_What you have to do:_
Begin at the top of the records and copy each line exactly. The line containing "## The chip, the cores and the metric" is the last one to include.

[Opening Given information section]

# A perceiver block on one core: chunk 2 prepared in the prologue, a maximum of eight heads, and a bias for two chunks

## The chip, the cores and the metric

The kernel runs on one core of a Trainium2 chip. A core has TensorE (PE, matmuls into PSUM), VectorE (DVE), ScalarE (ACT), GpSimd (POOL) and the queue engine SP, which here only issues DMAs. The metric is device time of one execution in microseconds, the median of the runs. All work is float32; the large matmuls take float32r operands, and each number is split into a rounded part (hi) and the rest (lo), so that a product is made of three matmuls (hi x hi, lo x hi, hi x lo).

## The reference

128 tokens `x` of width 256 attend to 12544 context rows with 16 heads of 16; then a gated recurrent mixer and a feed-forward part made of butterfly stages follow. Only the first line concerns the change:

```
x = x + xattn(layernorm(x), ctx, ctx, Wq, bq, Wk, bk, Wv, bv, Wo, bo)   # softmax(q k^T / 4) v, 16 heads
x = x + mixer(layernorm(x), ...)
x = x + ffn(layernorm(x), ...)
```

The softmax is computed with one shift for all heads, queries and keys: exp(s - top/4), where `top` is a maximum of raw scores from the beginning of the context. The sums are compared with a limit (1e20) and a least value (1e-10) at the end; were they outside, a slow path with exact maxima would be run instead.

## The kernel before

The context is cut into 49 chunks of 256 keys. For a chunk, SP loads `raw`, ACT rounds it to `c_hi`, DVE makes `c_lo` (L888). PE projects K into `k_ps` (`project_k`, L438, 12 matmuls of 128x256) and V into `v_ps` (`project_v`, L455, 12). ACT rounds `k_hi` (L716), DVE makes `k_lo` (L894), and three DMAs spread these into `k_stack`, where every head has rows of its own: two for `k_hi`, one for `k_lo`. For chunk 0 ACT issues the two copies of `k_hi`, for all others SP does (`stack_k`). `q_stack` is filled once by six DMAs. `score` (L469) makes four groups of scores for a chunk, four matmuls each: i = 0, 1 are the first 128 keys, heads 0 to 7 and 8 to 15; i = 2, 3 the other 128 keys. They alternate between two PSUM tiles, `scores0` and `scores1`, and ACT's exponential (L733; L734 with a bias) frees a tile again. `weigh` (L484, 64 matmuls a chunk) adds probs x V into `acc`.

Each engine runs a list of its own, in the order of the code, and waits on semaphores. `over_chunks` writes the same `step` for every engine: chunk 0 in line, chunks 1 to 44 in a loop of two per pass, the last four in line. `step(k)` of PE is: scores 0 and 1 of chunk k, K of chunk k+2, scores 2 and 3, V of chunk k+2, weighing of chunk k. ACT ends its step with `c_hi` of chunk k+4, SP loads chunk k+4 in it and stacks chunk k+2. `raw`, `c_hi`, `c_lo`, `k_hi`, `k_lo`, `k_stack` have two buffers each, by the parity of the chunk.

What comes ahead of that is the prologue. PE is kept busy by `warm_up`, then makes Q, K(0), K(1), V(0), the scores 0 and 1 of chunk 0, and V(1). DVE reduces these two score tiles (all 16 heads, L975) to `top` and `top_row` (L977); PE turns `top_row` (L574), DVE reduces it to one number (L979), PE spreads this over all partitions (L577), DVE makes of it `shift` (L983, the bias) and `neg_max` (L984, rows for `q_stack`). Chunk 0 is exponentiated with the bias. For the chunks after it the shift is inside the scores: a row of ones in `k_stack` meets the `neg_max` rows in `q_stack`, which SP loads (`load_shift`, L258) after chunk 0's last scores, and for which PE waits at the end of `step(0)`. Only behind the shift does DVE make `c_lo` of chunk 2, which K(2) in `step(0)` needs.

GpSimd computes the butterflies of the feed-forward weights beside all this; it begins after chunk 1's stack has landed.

[Closing Given information section]

_Response below:_
# A perceiver block on one core: chunk 2 prepared in the prologue, a maximum of eight heads, and a bias for two chunks

## The chip, the cores and the metric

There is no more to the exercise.